“Como um cavalo teimoso, o meu cérebro, mais do que nunca, mostrava-se autossuficiente em suas decisões (…) Senti que ali, a minha vulnerabilidade aproximava-se do limite. Descobri-me como mulher e, antes de tudo, como ser humano.” (Trecho do texto Crônicas de Abril)

O trecho que destaquei acima resume muito do que tenho pra dizer agora. Ele é parte de uma crônica que eu costumo apelidar de “divisor de águas”.

Confesso que antes de escrevê-la, eu era dessas que se negava coisas mínimas: desde não trocar uma hora de estudo por um tempinho a mais de sono, ou de não experimentar um corte de cabelo mais curto por puro medo de ser criticada. Eu era mais medo que convicção. Do meu jeito sutil e reservado, me sentia a dona da razão, a moça certinha e a aluna mais dedicada, mas isso ficou parcialmente enterrado naquele fatídico ano que já passou. A menina, enfim, virou a esquina da maturidade.

De repente, afrouxei minha austeridade e parei de me punir tanto com o “não”, quase sempre, desproporcional ao caso. Hoje eu já entendo que a verdade pouco me pertence, e que não dá pra andar tanto na linha quando aceitamos nos equilibrar no limite tênue do nosso próprio livre-arbítrio. Dizer “sim” é, basicamente, isso. É descobrir que o “não” às vezes é uma omissão em busca da comodidade. É aceitar que o atendimento dos nossos desejos, pode nos tirar dos eixos rígidos que criamos, e que, mais cedo ou mais tarde, nossos padrões preestabelecidos serão modificados.

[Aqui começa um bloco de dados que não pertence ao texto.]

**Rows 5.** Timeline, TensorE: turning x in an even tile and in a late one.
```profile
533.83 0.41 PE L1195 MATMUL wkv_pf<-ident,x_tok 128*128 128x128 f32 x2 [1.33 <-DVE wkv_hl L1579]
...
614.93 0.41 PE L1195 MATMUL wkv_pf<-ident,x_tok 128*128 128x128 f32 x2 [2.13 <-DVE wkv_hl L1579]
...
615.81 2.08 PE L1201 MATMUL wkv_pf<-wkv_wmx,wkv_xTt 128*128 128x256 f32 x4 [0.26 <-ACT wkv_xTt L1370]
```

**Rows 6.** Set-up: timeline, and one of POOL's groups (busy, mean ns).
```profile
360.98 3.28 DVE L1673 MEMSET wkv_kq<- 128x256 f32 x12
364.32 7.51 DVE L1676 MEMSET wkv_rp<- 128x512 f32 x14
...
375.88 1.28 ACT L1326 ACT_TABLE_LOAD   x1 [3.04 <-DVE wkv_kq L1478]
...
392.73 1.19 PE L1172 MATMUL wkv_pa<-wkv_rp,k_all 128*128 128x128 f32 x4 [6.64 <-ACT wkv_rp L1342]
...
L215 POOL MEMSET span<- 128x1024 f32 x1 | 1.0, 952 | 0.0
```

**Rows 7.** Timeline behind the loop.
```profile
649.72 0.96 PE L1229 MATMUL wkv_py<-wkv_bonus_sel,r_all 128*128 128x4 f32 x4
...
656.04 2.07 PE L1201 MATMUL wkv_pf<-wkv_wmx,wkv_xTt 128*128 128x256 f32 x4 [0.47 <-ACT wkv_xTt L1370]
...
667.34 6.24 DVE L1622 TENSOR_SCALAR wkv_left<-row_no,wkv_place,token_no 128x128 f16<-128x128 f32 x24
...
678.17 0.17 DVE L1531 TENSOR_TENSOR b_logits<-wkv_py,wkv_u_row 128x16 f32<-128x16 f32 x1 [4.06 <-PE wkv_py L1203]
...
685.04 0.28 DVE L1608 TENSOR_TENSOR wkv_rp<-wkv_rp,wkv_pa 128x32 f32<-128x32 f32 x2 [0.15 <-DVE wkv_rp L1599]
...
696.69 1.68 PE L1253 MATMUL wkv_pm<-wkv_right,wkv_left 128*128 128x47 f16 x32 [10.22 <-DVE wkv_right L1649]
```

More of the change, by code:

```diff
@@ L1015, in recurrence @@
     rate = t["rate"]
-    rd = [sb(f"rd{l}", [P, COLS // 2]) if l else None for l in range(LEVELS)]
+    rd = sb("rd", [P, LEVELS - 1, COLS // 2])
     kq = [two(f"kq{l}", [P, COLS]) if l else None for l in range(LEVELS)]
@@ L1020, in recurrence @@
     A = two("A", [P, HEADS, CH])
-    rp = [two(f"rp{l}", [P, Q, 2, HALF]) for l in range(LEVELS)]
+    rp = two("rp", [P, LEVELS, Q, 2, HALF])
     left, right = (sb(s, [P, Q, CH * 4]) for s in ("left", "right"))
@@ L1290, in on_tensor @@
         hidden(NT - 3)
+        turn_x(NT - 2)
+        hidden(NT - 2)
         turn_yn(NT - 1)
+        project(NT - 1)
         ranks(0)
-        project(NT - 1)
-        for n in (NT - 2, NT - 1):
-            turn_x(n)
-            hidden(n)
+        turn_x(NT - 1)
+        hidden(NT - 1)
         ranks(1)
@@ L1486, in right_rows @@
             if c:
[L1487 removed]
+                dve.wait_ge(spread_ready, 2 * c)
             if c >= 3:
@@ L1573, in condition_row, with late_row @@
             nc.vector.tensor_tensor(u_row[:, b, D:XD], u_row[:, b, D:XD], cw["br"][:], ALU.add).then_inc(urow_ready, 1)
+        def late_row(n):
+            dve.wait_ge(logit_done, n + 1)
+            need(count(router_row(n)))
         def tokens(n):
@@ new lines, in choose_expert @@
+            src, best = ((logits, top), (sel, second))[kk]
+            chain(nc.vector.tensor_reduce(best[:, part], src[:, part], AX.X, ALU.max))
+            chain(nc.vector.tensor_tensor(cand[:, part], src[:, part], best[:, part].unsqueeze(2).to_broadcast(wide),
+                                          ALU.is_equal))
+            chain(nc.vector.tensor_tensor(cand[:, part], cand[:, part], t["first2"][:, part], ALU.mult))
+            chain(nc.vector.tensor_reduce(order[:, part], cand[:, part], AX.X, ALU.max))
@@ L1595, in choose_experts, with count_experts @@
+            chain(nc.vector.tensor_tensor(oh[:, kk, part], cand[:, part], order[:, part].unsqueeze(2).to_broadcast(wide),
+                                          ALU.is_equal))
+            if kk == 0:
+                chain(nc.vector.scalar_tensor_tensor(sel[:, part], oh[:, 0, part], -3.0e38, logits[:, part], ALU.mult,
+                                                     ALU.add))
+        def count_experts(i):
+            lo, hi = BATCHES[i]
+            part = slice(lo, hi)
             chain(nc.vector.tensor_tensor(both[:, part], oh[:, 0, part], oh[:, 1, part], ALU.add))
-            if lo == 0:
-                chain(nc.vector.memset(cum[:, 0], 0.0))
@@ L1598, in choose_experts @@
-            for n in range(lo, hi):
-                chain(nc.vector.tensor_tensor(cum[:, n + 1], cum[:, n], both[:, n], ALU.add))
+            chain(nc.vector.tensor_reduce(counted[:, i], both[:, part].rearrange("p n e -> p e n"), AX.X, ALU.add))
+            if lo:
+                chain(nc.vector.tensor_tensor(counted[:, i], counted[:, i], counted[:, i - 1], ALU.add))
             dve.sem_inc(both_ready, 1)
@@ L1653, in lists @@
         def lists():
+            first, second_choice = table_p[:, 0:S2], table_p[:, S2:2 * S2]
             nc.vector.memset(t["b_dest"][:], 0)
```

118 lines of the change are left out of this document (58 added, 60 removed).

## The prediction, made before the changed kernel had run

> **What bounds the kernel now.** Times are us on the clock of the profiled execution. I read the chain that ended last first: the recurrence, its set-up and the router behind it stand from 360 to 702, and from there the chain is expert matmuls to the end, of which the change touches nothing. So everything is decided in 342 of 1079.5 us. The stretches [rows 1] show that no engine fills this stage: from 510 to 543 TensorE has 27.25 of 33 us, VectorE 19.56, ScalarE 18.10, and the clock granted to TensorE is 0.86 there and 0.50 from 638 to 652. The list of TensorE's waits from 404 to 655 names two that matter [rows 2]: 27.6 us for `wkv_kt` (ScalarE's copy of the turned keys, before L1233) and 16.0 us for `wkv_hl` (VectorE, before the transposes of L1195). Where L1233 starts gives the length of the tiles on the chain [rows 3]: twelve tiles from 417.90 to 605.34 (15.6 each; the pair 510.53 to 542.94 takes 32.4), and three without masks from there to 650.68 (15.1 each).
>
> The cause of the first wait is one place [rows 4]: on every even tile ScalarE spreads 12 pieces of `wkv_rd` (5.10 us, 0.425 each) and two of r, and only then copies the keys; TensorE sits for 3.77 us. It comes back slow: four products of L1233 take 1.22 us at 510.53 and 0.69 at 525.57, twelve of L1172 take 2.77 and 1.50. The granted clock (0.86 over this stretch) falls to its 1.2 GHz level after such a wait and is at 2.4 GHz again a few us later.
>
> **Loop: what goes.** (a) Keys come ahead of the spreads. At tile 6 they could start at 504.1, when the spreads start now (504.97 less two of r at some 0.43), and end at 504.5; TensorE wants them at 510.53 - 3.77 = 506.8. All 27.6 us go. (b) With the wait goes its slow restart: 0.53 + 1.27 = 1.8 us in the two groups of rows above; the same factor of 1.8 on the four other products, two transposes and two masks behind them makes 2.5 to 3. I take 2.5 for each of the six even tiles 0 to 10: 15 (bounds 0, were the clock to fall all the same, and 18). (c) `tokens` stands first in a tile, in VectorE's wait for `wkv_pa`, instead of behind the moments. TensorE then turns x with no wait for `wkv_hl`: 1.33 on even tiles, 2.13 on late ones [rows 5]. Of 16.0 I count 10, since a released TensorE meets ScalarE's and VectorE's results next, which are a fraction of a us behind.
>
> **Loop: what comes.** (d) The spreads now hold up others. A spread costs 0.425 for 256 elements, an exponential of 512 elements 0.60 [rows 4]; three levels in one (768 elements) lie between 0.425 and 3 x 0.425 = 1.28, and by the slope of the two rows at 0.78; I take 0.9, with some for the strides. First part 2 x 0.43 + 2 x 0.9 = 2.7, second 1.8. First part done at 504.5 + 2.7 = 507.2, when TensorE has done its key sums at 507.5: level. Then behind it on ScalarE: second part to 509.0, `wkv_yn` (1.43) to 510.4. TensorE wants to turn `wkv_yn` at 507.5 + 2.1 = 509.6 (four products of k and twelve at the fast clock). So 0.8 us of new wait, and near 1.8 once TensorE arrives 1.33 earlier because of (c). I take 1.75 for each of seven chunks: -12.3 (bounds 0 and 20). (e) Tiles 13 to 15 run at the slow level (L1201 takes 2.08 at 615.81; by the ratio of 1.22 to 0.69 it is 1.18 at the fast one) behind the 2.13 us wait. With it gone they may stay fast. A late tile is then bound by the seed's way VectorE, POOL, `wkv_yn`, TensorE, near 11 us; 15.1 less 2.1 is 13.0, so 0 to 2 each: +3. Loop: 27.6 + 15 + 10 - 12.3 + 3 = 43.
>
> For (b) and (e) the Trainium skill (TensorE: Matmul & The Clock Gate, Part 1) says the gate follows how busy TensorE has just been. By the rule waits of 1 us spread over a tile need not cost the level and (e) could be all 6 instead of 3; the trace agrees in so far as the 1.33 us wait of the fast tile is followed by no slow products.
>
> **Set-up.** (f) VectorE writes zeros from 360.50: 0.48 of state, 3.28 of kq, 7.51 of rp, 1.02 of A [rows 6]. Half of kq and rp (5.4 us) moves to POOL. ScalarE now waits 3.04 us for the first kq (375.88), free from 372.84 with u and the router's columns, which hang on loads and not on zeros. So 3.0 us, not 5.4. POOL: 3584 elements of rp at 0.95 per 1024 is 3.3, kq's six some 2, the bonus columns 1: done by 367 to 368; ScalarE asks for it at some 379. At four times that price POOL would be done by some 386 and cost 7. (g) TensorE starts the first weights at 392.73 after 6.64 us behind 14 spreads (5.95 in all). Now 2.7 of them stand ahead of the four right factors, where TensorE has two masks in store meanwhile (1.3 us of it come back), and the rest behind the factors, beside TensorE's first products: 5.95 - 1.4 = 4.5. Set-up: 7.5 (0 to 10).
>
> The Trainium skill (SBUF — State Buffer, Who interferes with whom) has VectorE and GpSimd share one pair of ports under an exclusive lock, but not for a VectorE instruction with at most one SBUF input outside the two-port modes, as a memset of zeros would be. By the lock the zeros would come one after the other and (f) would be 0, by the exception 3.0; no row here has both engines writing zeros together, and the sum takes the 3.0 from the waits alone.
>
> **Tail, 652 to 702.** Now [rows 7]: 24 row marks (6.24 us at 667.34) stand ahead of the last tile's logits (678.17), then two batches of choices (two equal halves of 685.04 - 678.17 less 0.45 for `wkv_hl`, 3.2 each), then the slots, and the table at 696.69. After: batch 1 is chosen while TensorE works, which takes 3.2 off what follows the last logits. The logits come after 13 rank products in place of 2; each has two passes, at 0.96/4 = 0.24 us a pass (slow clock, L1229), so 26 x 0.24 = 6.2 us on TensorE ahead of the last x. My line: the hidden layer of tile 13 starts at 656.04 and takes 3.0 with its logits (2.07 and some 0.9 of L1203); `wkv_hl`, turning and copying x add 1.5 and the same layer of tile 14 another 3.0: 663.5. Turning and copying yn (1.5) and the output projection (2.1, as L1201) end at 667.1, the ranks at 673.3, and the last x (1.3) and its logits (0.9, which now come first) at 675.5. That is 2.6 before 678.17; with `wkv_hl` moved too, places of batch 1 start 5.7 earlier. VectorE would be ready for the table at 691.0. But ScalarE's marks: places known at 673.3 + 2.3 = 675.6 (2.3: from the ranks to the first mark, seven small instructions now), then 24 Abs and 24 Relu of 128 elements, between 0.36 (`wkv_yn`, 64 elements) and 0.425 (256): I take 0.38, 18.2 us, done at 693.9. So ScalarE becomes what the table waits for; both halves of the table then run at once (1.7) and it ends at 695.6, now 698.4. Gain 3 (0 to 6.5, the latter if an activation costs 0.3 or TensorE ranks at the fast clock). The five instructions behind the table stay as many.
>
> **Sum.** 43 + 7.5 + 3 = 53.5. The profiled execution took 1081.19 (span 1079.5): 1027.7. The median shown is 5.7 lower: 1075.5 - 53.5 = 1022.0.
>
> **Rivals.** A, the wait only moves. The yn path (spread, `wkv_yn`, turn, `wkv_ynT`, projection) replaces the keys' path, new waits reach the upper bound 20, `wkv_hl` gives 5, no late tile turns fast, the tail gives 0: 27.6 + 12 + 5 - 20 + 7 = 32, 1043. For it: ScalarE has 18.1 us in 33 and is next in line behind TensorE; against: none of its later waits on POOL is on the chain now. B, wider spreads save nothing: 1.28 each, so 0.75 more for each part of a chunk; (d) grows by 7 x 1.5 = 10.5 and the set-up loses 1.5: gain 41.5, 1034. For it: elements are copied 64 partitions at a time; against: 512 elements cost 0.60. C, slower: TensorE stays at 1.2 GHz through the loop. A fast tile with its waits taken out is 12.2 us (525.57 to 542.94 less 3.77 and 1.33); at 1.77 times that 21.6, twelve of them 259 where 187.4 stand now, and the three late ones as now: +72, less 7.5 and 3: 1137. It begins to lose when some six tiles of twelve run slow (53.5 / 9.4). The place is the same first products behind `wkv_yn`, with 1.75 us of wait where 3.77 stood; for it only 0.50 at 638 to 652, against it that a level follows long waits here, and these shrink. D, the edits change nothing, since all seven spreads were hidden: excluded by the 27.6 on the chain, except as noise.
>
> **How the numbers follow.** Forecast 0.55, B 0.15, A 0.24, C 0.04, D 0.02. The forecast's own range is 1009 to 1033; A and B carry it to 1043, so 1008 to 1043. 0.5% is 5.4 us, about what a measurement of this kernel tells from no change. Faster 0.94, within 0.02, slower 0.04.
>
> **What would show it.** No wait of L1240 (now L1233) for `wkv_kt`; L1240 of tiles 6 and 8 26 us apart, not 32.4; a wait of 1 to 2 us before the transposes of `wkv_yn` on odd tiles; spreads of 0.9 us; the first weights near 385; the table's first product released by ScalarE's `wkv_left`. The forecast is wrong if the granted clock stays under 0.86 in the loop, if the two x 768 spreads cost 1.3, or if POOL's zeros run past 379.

Dizer “sim” é entender que precisamos aprender a lidar com os riscos de nos permitir. É claro que antes, eu experimentava da doce liberdade de ser quem eu sou, mas parece que naquela época, tudo funcionava às escondidas, em doses homeopáticas quase que imperceptíveis. Eu camuflava no fundo de mim o meu próprio eu, até que um dia, eu me aceitei em voz alta, de frente pro espelho. E vou fazendo isso a cada dia que passa. Quando eu disse um “sim” pra mim, eu aceitei minhas condições. Eu descobri aquilo que sou. Hoje sou mais intensidade. Porém, muito cuidado.

Dizer “sim” é algo tão viciante quanto ter a mania de dizer apenas “não”. Torna-se um vício, especialmente quando aprendemos o quanto é bom acatar os nossos próprios anseios. É gostoso demais, é revigorante atender o nosso bel-prazer. Contudo, se o “não” constante faz de nós, indivíduos demasiadamente fechados, o “sim” nos deixa, ao mesmo tempo, livres e vulneráveis.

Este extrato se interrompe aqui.